[Items from a data source]
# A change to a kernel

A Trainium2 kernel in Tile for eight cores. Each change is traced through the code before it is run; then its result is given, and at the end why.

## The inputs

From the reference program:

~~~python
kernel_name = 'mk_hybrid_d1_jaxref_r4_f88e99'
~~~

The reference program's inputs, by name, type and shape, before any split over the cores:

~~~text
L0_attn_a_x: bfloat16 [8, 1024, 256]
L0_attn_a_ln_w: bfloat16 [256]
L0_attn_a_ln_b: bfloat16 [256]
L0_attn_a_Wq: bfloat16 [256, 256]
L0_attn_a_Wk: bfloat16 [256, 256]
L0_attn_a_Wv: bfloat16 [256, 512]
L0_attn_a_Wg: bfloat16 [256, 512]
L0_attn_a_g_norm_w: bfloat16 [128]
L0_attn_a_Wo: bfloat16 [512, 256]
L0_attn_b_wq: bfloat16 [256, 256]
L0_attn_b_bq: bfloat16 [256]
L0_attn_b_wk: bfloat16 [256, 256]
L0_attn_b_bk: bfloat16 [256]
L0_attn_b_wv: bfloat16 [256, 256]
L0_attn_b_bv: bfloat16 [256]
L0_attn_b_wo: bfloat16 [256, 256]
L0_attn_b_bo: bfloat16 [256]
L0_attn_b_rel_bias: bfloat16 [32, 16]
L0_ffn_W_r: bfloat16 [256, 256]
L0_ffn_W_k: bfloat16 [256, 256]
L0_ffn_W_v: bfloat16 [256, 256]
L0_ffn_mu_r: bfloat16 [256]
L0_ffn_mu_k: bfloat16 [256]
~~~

**REQUIRED WORK**
Provide a count of the lines in the data above that include the word "before", stating the number alone.

**RESPONSE AREA**
2